Trying to define a custom behaviour in Erlang, I cannot figure out a way to apply the callback function inside the behaviour definition module. The compiler claims, the callback function is undefined.
I was expecting a callback function in a behaviour to work just like an abstract method in an OO language where it is possible to use the method without specifying the implementation.
The below example defines a callback function fn. Then, that function is used in add_one. What fn actually does is controlled by the Erlang module implementing this behaviour.
-module( mybeh ).
-callback fn( A::number() ) -> B::number().
-export( [add_one/1] ).
add_one( A ) ->
1+fn( A ).
But when I try to compile the file mybeh.erl, I get the following error message:
$ erlc mybeh.erl
mybeh.erl:8: function fn/1 undefined
Code examples I found on erlangcentral.org, learnyousomeerlang.com or metajack.im were too simplistic to cover this case. Neither did I have any luck with grepping my way through well known Erlang projects on Github (could have tried harder though).
You are very close. It is actually easier than what you tried:
-module(my_behavior).
-callback fn(A :: term()) -> B :: term().

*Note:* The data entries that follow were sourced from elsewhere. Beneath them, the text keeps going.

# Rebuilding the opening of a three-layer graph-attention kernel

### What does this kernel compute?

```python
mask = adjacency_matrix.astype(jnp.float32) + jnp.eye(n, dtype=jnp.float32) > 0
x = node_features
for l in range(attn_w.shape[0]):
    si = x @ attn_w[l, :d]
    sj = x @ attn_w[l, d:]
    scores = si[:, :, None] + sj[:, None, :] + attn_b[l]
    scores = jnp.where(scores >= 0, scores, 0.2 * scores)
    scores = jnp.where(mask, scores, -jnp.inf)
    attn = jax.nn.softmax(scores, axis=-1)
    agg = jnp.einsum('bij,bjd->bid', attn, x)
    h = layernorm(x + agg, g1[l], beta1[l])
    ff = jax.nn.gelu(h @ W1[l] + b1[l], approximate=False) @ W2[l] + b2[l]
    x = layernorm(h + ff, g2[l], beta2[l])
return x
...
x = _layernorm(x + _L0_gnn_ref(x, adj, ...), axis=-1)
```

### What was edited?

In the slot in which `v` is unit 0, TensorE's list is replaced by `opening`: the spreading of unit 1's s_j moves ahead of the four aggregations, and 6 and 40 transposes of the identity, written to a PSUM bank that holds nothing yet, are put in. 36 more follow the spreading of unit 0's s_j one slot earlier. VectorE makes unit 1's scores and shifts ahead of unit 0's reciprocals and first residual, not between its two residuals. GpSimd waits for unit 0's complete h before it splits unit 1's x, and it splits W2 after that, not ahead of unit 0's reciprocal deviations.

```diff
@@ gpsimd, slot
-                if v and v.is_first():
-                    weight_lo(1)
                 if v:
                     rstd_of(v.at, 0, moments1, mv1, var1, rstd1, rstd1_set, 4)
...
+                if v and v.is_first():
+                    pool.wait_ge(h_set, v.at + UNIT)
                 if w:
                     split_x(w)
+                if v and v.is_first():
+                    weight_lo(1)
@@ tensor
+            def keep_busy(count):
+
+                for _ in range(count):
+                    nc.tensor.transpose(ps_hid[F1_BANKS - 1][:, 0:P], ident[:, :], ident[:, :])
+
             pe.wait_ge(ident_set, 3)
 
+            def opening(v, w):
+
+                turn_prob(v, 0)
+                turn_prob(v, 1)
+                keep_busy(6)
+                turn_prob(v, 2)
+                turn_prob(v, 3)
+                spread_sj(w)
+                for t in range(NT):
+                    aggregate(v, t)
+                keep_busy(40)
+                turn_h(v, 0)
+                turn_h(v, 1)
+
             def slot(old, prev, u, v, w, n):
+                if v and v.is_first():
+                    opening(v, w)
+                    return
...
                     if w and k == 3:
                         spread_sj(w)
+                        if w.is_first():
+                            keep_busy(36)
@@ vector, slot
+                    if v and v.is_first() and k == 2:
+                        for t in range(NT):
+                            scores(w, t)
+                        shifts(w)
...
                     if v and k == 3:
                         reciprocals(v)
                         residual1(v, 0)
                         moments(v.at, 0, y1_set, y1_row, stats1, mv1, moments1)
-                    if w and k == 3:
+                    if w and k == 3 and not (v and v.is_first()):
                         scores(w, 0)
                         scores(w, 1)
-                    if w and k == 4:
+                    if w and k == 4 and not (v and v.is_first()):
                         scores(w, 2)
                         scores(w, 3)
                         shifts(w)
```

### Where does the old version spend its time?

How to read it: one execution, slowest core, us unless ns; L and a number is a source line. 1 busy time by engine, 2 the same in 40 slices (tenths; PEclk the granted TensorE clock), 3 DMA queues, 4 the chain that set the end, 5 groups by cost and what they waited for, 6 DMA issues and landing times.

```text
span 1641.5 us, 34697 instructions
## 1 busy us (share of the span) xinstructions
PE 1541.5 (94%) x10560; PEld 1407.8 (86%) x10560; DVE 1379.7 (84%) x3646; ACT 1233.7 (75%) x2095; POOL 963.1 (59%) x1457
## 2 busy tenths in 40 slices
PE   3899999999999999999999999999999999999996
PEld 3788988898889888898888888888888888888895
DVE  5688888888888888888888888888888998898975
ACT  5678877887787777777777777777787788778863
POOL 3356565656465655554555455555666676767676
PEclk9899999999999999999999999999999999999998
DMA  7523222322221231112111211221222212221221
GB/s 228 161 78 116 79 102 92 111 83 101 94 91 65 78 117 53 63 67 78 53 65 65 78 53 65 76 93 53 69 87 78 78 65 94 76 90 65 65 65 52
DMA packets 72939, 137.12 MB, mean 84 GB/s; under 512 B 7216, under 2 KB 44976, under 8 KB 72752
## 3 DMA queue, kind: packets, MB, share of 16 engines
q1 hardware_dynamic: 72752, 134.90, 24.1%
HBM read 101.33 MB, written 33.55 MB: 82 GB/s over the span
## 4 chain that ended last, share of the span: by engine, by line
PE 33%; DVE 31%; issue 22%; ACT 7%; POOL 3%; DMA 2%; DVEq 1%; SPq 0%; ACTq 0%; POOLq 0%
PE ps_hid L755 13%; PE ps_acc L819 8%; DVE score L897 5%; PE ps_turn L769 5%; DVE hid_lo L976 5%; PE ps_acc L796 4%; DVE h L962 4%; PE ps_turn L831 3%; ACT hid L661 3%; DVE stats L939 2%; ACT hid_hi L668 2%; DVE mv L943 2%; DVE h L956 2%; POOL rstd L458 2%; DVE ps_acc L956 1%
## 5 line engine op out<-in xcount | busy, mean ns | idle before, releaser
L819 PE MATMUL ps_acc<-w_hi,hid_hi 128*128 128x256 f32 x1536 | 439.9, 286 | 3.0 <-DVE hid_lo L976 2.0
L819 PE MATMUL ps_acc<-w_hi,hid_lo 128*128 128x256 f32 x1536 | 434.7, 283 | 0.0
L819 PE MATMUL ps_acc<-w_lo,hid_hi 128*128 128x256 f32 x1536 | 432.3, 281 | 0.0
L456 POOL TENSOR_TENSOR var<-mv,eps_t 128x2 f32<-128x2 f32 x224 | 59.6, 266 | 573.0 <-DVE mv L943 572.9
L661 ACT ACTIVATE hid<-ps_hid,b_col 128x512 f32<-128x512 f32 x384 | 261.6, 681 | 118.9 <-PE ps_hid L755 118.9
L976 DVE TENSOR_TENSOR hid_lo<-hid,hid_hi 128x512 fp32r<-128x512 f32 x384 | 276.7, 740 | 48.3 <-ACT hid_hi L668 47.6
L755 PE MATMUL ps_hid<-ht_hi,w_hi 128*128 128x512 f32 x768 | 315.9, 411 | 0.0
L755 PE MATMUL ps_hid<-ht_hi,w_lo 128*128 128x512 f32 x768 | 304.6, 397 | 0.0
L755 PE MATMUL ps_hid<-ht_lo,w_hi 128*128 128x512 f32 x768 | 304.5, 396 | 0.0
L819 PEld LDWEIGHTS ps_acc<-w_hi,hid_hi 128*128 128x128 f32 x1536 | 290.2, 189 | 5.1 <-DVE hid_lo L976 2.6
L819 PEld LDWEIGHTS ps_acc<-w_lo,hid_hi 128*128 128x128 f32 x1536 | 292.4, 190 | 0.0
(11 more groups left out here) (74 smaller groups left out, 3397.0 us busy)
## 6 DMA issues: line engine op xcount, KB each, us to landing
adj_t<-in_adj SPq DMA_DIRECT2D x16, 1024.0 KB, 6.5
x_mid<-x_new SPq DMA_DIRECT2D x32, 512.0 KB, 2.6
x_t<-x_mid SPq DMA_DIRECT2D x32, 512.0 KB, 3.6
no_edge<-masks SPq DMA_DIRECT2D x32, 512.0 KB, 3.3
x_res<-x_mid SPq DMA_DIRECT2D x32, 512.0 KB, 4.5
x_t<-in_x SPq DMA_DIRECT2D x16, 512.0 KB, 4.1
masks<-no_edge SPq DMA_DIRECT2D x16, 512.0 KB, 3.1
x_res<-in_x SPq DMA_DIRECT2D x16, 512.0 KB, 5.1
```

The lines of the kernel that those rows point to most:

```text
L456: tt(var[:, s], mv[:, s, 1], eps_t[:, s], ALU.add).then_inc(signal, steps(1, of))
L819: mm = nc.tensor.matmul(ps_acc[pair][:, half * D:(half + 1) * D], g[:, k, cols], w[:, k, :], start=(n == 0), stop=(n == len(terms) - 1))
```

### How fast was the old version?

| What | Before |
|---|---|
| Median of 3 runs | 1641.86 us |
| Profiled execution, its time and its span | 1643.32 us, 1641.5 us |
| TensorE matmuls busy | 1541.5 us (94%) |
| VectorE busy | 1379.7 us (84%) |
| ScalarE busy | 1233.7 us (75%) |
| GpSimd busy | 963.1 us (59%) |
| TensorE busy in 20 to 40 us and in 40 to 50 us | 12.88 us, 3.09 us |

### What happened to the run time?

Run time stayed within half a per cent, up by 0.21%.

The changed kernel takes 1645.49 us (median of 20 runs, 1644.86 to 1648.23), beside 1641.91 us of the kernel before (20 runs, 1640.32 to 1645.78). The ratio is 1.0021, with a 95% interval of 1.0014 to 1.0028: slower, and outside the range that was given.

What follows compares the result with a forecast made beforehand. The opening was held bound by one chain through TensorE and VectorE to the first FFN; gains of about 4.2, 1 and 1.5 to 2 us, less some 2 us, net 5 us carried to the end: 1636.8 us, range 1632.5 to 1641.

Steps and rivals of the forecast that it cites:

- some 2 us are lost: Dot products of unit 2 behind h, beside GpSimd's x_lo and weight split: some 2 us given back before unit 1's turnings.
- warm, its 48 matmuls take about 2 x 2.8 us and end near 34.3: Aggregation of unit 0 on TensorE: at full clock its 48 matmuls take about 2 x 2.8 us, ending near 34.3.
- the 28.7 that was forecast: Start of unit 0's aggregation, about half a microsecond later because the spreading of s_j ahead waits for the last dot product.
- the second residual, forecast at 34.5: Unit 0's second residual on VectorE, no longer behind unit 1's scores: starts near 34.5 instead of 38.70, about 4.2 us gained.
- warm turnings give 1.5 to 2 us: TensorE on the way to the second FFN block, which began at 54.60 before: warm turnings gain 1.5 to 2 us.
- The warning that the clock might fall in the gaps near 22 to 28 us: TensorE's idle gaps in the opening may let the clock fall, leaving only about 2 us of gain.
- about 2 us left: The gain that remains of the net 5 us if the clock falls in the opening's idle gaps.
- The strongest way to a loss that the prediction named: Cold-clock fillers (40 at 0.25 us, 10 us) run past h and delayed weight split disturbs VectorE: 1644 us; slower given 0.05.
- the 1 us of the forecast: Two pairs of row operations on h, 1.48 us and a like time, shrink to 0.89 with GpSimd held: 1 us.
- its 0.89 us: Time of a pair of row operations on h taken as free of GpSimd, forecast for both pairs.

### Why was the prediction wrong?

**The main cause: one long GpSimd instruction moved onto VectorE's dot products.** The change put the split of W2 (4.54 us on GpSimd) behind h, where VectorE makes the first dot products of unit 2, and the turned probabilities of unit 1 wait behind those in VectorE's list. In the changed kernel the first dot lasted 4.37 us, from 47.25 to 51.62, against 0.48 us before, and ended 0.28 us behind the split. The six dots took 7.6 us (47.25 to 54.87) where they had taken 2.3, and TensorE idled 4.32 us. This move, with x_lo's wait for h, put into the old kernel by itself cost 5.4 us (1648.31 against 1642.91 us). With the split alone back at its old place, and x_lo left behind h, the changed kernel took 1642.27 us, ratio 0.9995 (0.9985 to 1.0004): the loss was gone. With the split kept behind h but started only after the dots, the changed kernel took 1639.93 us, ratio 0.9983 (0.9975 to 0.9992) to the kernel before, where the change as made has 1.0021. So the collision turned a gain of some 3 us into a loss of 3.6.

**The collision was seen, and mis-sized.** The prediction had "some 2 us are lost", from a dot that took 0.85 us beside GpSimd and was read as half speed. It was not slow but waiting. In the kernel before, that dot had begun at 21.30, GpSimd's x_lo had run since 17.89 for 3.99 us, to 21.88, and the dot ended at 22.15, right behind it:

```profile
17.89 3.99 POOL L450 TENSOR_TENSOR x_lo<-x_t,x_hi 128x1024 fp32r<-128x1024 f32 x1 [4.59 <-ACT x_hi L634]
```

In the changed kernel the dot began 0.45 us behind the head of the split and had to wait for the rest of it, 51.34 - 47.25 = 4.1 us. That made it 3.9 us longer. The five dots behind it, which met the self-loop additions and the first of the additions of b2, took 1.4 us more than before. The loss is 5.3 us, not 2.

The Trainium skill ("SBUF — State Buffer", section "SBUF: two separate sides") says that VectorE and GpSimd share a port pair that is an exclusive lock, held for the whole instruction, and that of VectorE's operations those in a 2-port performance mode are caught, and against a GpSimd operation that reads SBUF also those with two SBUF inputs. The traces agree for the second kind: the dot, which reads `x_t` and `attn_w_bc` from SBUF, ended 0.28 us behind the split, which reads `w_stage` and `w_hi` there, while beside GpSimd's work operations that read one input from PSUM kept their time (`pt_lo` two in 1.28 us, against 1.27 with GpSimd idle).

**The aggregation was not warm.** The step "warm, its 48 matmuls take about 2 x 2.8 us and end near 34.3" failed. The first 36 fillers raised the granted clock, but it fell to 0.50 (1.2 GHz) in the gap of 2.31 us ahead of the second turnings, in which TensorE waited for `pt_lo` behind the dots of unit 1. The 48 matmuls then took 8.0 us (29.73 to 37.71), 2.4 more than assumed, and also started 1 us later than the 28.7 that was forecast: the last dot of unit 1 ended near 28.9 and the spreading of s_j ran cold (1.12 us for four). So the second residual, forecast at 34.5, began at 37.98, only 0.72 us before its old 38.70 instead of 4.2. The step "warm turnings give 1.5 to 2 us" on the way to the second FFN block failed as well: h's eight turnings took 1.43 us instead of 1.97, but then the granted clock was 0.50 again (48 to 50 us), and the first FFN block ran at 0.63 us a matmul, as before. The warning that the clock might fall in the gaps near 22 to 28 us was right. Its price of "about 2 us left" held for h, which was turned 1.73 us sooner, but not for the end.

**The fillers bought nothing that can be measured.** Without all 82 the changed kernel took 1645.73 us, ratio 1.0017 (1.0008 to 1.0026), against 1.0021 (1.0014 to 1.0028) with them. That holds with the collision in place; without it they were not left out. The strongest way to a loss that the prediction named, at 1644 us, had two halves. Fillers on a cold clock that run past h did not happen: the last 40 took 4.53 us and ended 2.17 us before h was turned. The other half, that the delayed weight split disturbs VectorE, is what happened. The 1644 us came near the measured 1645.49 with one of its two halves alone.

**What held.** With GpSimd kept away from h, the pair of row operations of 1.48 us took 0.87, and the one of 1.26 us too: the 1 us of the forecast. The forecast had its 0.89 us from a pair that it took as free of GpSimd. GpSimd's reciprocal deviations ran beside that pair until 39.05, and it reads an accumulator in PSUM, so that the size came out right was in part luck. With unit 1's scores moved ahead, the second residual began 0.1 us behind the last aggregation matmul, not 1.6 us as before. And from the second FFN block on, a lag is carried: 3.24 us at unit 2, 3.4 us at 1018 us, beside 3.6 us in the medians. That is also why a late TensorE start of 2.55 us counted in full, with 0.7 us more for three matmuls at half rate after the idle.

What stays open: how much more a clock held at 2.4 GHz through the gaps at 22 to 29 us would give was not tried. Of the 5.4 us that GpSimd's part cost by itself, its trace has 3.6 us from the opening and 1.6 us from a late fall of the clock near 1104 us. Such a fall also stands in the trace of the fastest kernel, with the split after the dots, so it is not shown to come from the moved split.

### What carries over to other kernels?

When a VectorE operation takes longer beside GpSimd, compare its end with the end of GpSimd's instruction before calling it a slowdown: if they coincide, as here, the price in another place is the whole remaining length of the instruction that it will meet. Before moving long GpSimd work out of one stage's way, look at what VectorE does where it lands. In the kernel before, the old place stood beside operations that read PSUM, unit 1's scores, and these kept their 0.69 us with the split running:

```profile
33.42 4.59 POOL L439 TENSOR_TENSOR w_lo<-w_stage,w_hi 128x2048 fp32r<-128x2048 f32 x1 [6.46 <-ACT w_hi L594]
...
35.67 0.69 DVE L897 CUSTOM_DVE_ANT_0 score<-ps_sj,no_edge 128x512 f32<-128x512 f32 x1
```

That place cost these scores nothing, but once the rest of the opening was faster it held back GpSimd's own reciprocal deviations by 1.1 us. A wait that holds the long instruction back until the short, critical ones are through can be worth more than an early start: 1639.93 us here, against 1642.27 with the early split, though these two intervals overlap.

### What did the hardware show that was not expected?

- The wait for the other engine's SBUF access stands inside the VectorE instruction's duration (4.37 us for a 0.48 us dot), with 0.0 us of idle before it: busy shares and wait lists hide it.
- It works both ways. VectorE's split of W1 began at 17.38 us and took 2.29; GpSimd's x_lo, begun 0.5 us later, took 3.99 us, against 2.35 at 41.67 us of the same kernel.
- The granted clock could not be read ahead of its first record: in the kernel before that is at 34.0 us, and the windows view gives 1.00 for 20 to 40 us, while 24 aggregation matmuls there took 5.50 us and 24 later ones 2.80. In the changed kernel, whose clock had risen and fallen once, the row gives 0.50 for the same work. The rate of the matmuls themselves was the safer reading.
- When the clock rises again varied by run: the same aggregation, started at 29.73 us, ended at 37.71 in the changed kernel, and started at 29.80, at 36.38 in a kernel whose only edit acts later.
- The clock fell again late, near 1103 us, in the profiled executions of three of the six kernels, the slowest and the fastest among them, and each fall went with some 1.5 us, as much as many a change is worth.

The compiler can understand this fully, just as it is.
So easy, its sort of anticlimactic.
EDIT
"Cool story, how to use?"
Nothing speaks like a working example:
Here we have an abstract service. It is supposed to respond to a very narrow spectrum of messages, and ridicule anything else. Its special element, though, is that it accepts as its startup argument the name of a module which defines some special aspect of its behavior -- and this is the callback module.
-module(my_abstract).
-export([start/1]).
start(CallbackMod)->
spawn(fun() -> loop(CallbackMod) end).
loop(CBM) ->
receive
{Sender, {do_it, A}} ->
Sender ! CBM:fn(A),
loop(CBM);
stop ->
io:format("~p (~p): Farewell!~n",
[self(), ?MODULE]);
Message ->
io:format("~p (~p): Received silliness: ~tp~n",
[self(), ?MODULE, Message]),
loop(CBM)
end.
So here we define a really simple callback module, in accordance with the behavior defined as 'my_behavior'
above:
-module(my_callbacks).
-behavior(my_behavior).
-export([fn/1]).
fn(A) -> A + 1.
Here it is in action!
1> c(my_behavior).
{ok,my_behavior}
2> c(my_abstract).
{ok,my_abstract}
3> c(my_callbacks).
{ok,my_callbacks}
4> Service = my_abstract:start(my_callbacks).
<0.50.0>
5> Service ! {self(), {do_it, 5}}.
{<0.33.0>,{do_it,5}}
6> flush().
Shell got 6
ok
7> Service ! {self(), {do_it, 41}}.
{<0.33.0>,{do_it,41}}
8> flush().
Shell got 42
ok
9> Service ! stop.
<0.50.0> (my_abstract): Farewell!
stop
So what good is the behavior definition? It didn't actually do anything! Well, what good are all those Dialyzer type hierarchy declarations? They don't do anything either. But they help you automatically check your work to make sure you won't experience some exciting runtime fail -- but neither Dialyzer nor behavior definitions force you to do anything: they merely warn us of our (likely) impending doom:
-module(my_other_callbacks).
-behavior(my_behavior).
-export([haha_wtf/1]).
haha_wtf(A) -> A - 1.
And when we build this we get:
10> c(my_other_callbacks).
my_other_callbacks.erl:2: Warning: undefined callback function fn/1 (behaviour 'my_behavior')
{ok,my_other_callbacks}
Note, though, that this module was actually compiled and is still independently useable (but not by our abstract service, which is expecting to find fn/1
defined in anything called a my_behavior
):
11> my_other_callbacks:haha_wtf(5).
4
Hopefully this little walkthrough sheds some light on the path.